HOLOCAUST survivors in Hendon were visited by the Israeli ambassador on Monday to remember the six million Jews who died during the Second World War.

Some 80 survivors met at Jewish Care’s Holocaust Survivors Centre in Church Road for Yom Hashoah, a day marked on the Jewish calendar since 1951 to remember the victims of the Holocaust.

The ambassador, Ron Prosor, said he was “privileged and honoured” to meet and speak with survivors.

He said: “It is important to tell the story because people from the outside don’t understand our reactions, our anxieties.” Holocaust survivor, Erna Scott, 77, from Stanmore, was emotional after having visited the recently opened Jewish Museum in Camden on Sunday.

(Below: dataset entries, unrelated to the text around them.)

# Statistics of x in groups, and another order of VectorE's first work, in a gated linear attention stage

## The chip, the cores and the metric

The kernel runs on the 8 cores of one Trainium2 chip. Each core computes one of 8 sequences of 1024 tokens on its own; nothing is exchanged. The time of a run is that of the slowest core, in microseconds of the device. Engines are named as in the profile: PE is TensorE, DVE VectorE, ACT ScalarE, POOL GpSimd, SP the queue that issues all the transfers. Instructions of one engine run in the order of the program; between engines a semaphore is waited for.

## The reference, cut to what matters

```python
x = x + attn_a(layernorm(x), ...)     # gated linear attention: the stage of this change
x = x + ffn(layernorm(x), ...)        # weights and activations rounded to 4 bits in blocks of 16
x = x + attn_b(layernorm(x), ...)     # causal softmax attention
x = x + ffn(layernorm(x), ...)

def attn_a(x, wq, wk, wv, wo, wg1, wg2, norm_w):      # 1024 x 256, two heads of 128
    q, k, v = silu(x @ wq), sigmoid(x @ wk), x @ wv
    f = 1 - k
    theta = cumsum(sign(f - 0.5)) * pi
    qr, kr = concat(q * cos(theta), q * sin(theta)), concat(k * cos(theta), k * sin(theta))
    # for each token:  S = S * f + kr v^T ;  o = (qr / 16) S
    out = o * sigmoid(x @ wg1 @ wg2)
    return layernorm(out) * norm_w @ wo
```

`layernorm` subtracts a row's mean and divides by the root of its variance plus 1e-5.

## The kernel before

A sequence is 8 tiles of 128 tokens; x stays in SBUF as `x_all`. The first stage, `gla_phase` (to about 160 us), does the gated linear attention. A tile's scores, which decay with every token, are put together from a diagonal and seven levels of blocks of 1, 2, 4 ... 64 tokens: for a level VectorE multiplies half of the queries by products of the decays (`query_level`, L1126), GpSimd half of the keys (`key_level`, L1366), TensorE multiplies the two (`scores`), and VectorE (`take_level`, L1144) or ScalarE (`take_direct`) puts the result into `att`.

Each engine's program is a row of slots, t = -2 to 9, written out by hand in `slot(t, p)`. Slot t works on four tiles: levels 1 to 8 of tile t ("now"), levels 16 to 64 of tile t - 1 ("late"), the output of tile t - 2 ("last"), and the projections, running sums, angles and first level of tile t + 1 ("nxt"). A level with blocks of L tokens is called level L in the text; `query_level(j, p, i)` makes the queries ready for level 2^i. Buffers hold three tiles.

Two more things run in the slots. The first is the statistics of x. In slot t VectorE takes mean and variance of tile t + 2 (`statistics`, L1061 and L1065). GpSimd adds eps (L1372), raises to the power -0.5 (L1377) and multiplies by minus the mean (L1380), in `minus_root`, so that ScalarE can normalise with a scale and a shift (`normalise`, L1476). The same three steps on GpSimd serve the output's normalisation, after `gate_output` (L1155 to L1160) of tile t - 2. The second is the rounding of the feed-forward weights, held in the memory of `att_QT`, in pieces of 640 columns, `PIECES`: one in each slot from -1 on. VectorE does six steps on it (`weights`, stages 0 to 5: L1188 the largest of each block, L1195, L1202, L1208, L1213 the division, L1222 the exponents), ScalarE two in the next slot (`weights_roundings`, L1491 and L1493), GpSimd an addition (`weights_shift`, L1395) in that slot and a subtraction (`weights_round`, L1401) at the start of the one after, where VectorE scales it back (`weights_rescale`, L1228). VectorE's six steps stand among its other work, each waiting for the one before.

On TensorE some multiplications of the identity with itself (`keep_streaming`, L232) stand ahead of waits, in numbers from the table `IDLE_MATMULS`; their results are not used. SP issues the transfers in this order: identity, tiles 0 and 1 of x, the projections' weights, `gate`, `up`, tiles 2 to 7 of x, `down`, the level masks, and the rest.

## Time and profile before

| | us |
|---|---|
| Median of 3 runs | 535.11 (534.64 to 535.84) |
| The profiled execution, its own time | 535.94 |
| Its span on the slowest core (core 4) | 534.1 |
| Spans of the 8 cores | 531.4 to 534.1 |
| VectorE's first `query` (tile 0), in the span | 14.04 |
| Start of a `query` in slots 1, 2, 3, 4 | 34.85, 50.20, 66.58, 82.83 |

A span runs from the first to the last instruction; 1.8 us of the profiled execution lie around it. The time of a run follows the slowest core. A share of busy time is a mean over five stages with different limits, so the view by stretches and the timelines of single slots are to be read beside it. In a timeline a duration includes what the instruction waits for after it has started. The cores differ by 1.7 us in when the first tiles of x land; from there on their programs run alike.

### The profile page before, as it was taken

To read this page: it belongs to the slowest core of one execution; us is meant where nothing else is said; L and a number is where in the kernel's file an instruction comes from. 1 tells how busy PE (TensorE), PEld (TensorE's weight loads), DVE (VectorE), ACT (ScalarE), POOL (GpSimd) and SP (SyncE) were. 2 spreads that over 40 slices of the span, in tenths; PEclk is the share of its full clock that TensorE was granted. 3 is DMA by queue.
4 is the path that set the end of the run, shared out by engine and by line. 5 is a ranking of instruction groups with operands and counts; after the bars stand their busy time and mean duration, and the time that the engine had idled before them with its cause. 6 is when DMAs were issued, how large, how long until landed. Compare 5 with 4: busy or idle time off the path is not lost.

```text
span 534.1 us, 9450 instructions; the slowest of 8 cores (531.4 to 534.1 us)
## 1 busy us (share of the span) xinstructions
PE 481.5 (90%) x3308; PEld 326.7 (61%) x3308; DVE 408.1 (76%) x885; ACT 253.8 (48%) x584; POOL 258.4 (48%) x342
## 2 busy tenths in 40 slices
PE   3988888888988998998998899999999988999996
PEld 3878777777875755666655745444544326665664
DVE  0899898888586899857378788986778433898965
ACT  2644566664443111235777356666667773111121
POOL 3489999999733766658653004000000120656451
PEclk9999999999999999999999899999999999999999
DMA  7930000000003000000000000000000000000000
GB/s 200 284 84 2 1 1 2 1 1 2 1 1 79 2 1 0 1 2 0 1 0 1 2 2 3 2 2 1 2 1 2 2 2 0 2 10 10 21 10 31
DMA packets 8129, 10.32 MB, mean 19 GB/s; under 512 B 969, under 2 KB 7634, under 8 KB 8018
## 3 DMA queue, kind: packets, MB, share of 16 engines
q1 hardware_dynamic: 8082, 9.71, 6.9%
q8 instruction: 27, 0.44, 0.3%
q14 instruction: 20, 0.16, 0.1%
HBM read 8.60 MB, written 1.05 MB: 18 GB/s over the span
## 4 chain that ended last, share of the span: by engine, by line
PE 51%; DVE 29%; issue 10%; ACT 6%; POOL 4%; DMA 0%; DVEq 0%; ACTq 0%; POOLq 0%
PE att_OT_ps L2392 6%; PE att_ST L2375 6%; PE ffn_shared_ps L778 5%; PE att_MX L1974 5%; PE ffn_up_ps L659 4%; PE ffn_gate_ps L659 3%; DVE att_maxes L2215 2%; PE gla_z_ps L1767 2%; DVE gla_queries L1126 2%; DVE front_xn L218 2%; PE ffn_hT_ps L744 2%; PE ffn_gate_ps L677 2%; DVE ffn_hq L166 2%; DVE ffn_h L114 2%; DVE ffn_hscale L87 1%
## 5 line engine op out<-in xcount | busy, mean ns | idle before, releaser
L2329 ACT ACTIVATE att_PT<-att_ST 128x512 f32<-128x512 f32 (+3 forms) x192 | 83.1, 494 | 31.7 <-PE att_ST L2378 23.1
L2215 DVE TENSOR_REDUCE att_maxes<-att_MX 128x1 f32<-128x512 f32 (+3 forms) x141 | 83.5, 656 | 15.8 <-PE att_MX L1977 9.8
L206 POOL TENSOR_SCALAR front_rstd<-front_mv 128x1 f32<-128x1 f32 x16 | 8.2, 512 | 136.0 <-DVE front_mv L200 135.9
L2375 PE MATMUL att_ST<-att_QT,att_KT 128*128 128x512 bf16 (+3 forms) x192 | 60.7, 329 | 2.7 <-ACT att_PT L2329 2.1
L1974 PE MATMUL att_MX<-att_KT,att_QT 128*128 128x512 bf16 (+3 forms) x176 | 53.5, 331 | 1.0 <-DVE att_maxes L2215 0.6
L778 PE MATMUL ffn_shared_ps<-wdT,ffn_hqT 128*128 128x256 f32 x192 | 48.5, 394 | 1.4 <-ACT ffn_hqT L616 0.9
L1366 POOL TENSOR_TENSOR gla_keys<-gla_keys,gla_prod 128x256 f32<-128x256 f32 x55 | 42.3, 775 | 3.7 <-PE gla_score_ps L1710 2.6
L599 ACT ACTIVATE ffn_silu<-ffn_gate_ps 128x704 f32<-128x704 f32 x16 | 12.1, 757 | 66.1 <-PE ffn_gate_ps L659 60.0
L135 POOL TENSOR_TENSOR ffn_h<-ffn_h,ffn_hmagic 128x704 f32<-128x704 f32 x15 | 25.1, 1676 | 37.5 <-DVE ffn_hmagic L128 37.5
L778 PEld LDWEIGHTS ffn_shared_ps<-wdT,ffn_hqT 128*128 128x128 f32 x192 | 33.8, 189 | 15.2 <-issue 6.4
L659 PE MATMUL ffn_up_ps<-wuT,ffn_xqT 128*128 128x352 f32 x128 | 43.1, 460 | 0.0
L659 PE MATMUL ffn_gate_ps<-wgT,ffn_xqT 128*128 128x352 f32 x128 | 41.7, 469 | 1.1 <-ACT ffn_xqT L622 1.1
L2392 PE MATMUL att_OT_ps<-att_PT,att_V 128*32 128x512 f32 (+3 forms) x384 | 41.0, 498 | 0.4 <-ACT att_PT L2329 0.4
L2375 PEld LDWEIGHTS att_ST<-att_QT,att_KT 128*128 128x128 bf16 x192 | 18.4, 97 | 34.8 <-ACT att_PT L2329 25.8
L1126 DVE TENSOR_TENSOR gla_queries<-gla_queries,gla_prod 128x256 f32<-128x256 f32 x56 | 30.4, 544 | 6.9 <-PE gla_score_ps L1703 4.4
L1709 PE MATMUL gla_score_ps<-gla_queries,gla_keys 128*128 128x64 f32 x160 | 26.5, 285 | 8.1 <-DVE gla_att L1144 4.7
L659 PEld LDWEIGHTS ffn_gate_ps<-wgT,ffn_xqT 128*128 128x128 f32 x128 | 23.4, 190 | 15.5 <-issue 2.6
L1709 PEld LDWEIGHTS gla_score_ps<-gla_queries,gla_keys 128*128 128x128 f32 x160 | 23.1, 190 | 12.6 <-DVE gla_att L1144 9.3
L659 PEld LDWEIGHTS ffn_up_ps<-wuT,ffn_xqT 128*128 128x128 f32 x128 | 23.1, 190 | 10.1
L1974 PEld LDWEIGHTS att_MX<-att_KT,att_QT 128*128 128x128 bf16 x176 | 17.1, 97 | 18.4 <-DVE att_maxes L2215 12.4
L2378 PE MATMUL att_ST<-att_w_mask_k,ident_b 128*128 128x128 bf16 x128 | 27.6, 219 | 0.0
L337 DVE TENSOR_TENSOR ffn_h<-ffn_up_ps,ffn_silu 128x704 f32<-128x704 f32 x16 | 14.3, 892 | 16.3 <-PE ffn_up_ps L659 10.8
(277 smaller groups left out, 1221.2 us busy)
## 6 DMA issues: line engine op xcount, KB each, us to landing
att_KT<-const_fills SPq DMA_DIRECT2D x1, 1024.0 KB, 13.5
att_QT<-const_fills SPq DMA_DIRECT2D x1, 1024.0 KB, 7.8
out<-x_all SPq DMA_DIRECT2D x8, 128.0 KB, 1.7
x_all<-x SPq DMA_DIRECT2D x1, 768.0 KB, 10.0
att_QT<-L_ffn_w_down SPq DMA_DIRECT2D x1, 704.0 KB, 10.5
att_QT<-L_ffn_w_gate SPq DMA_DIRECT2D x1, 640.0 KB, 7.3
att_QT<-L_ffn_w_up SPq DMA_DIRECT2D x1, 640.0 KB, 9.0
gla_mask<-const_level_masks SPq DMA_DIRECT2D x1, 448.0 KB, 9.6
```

She said: “Today my feelings are a mixture, but I feel hope for the future. Jewish people always live with hope, that’s how we’ve survived, you have to stay hopeful or otherwise you don’t get through it.”

Henrietta Kelly, 73, from Queens Gardens, described how her mother used to play in the woods in her hometown of Auschwitz before the area was turned into a concentration camp, where more than a million Jews were killed.

She said: “Today, I’m serious, not despondent because we do have Israel. We have our lives here, we’ve got to get on with being Jewish.”

Mr Prosor shared his experiences of the Holocaust legacy as a second-generation survivor. He also spoke of what he called the demonisation of Israel in the media.

After answering questions, candles were lit and a heads were bowed as the survivors joined together in a memorial prayer. Several wiped tears from their eyes.

The director of the centre, Judith Hassan, said: “If Israel had existed, millions of Jews who were murdered in the Holocaust wouldn’t have had to go through that because they would have had a homeland.

“The significance of Israel is huge and to have the Israeli ambassador here on this particular day when they commemorate the people who were murdered in the Holocaust is absolutely profound.”